§ **Work to complete**
Once the line with "c, :], wo_l[:, c, :])" is found in the entries below, repeat it and each following line exactly, up to and including the line with "# ... lines 969 to 1006 left out". Add no other lines.

§ **Supplied data**

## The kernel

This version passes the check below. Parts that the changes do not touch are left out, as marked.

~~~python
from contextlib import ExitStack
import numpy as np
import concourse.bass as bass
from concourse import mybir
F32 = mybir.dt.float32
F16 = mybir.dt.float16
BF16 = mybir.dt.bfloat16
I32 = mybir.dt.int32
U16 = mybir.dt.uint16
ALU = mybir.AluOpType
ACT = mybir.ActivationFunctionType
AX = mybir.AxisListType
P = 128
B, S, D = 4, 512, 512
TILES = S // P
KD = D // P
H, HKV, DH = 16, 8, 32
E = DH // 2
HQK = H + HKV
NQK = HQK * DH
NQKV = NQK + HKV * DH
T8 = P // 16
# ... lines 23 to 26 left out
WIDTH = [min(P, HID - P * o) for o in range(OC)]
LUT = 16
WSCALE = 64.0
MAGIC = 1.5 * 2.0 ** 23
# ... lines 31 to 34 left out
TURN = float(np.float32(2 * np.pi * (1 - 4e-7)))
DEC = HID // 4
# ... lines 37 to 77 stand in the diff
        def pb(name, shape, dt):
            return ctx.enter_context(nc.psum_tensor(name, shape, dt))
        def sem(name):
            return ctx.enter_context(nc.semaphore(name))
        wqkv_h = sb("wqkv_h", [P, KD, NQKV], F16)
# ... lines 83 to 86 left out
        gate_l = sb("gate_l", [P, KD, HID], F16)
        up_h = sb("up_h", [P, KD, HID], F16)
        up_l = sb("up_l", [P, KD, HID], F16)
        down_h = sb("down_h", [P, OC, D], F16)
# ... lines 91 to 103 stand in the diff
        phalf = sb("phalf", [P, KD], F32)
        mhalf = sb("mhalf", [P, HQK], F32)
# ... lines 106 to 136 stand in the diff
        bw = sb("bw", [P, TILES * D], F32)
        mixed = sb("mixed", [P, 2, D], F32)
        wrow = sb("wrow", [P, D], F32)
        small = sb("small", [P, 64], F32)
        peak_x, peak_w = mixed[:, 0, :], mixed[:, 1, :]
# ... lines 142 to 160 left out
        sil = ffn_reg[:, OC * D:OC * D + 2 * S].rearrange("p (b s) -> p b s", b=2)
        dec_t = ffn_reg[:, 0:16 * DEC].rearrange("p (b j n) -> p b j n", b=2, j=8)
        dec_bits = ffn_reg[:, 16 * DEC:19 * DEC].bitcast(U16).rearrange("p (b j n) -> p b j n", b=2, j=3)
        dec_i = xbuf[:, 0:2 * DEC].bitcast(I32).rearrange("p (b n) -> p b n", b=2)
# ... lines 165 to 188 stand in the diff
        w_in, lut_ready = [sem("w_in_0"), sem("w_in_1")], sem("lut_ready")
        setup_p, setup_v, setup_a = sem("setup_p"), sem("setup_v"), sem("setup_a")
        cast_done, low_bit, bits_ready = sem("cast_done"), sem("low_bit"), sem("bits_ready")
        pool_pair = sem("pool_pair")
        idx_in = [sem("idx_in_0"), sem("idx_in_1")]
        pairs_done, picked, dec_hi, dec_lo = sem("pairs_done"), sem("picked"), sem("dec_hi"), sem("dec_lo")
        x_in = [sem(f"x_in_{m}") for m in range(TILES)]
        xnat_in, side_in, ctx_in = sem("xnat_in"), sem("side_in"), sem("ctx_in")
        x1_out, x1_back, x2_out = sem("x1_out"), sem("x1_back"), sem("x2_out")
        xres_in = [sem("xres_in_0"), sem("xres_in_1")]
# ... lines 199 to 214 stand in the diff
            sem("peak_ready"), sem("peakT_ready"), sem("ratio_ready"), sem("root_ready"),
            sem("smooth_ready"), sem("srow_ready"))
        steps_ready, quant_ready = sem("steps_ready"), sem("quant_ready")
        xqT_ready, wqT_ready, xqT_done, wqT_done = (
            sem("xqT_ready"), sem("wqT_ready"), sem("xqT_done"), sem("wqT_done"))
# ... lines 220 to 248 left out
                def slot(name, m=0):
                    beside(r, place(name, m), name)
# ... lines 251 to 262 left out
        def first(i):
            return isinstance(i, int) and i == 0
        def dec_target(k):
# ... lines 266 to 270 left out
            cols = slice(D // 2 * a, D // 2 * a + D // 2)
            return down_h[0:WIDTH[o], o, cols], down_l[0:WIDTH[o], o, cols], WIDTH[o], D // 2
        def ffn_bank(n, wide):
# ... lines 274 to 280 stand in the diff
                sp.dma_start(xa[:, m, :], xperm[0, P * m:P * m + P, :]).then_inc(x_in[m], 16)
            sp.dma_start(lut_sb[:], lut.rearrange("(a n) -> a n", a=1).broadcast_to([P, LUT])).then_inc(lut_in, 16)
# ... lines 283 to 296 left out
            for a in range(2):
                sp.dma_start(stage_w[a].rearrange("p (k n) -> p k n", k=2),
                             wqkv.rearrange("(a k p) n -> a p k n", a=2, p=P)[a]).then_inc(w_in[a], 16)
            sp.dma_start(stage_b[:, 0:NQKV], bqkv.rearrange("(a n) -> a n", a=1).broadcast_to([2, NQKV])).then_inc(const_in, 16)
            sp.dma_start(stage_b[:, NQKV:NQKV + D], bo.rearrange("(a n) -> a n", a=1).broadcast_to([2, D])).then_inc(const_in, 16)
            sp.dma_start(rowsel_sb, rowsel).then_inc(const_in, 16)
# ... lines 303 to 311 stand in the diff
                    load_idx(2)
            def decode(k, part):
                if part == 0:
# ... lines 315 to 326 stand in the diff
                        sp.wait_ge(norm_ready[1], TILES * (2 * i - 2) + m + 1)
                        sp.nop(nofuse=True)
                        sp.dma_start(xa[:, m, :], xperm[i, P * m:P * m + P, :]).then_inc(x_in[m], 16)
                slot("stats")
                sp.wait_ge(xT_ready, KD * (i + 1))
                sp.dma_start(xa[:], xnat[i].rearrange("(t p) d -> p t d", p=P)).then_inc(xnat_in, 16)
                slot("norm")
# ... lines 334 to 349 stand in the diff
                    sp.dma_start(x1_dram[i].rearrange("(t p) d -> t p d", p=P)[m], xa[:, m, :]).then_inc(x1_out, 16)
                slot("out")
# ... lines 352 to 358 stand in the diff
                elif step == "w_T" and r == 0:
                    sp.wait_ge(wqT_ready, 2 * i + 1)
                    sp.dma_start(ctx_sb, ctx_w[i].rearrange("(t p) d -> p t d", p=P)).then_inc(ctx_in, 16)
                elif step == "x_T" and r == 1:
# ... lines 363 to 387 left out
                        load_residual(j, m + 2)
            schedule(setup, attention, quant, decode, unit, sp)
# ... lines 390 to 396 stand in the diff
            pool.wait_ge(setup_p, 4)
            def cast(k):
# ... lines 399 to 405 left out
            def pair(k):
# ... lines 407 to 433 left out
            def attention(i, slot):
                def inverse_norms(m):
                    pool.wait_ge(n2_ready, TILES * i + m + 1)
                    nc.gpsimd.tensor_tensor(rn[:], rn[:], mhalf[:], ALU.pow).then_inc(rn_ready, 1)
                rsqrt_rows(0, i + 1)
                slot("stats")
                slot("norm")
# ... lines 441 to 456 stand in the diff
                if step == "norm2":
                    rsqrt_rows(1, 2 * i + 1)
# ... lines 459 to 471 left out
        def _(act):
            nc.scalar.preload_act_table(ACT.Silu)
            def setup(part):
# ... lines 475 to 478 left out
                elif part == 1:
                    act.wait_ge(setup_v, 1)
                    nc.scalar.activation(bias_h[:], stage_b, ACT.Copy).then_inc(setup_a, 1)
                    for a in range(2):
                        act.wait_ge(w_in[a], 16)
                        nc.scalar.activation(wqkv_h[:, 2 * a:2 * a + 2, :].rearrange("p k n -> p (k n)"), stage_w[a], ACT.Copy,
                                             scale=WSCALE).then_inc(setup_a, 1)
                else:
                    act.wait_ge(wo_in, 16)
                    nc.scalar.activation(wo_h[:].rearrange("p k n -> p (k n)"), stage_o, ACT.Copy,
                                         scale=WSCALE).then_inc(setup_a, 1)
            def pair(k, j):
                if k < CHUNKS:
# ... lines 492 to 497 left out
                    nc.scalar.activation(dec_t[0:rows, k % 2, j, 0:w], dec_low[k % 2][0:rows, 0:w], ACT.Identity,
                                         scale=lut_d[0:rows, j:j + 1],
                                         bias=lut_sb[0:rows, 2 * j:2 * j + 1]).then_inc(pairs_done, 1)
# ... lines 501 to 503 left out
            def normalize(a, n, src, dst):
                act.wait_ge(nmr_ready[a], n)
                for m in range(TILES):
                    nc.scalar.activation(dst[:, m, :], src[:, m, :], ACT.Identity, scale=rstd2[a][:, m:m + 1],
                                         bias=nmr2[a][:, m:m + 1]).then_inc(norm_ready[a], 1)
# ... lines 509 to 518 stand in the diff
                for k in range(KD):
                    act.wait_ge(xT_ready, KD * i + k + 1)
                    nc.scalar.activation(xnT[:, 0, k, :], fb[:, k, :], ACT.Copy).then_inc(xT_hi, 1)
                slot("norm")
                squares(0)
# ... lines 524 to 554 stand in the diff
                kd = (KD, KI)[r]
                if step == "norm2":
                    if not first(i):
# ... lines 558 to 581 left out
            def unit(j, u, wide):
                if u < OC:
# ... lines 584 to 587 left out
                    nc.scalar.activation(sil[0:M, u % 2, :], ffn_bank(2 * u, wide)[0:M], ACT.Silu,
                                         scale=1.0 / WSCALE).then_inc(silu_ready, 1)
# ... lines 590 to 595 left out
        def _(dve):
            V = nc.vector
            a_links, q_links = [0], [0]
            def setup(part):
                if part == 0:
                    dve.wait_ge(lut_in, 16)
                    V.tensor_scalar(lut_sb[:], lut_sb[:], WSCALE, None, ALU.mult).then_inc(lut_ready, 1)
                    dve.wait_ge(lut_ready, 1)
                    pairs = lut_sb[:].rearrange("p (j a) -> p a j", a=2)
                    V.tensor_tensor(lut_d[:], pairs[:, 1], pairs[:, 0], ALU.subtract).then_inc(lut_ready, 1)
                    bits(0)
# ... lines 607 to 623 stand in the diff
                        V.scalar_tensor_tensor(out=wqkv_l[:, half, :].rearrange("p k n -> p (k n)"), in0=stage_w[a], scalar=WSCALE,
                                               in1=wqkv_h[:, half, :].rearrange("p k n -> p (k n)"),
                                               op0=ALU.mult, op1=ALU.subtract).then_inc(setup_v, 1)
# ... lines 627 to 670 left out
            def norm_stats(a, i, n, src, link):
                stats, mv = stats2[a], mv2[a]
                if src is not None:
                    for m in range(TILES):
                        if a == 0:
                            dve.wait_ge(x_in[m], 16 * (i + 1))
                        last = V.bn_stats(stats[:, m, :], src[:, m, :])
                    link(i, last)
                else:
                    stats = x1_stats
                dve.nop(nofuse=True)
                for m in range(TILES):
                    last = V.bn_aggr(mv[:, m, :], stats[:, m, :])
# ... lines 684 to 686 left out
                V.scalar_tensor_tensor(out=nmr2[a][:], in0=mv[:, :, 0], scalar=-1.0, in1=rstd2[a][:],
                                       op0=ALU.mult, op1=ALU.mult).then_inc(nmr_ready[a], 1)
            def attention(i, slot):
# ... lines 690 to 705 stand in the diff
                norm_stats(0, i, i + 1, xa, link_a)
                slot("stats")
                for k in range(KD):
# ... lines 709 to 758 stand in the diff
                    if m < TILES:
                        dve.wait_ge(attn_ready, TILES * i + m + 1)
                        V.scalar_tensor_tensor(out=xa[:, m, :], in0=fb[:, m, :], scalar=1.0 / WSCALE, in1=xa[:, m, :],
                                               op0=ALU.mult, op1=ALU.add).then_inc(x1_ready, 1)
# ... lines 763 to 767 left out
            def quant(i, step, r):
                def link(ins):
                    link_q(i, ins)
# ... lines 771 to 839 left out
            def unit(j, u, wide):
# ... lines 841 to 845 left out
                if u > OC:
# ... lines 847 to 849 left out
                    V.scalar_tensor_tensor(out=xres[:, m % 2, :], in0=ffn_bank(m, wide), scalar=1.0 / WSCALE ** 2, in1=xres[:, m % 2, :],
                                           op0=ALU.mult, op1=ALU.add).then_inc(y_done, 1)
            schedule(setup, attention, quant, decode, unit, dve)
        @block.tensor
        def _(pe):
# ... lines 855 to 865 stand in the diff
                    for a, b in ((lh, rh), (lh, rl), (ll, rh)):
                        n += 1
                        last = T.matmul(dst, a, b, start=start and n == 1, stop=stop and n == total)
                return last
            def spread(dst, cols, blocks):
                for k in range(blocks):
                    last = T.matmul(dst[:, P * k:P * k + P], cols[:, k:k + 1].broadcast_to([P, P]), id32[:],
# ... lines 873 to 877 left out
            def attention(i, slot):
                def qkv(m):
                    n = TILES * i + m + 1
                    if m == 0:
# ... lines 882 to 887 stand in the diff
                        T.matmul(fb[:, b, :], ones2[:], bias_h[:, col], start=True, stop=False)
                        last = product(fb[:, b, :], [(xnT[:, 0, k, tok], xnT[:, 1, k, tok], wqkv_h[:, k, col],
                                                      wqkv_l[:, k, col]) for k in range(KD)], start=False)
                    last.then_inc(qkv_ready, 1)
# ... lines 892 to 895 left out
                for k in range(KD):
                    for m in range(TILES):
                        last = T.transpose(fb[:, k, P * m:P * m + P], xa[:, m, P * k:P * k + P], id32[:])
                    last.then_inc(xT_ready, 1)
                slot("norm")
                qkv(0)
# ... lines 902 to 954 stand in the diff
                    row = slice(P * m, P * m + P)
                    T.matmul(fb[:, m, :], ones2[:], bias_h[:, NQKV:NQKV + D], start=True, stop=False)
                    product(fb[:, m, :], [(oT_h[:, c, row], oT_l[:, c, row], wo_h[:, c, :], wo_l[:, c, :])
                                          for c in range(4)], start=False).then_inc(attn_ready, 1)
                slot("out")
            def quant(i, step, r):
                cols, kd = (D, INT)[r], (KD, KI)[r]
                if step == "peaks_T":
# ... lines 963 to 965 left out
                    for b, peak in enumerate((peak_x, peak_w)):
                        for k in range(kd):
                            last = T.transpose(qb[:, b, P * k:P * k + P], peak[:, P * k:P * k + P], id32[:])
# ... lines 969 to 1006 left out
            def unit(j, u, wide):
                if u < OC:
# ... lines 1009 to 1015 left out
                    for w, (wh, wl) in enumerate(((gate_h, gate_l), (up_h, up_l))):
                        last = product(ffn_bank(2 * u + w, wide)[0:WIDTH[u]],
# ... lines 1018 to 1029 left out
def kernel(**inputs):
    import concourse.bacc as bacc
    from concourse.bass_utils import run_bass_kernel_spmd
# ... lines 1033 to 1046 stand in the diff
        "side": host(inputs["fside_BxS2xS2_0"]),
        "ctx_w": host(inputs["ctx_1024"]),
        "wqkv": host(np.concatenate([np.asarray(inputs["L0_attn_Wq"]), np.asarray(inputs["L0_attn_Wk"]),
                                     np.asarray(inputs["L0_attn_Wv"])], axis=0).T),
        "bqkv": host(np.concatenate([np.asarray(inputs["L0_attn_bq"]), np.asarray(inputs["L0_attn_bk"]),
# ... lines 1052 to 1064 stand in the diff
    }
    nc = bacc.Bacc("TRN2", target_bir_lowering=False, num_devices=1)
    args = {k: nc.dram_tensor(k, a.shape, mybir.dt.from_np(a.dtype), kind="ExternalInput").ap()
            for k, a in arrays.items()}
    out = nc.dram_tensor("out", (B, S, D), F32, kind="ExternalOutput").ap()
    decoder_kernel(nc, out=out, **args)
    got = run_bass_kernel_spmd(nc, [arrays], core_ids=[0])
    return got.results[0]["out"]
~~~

§ **Answer to the exercise**
                    product(fb[:, m, :], [(oT_h[:, c, row], oT_l[:, c, row], wo_h[:, c, :], wo_l[:, c, :])
                                          for c in range(4)], start=False).then_inc(attn_ready, 1)
                slot("out")
            def quant(i, step, r):
                cols, kd = (D, INT)[r], (KD, KI)[r]
                if step == "peaks_T":
# ... lines 963 to 965 left out
                    for b, peak in enumerate((peak_x, peak_w)):
                        for k in range(kd):
                            last = T.transpose(qb[:, b, P * k:P * k + P], peak[:, P * k:P * k + P], id32[:])
# ... lines 969 to 1006 left out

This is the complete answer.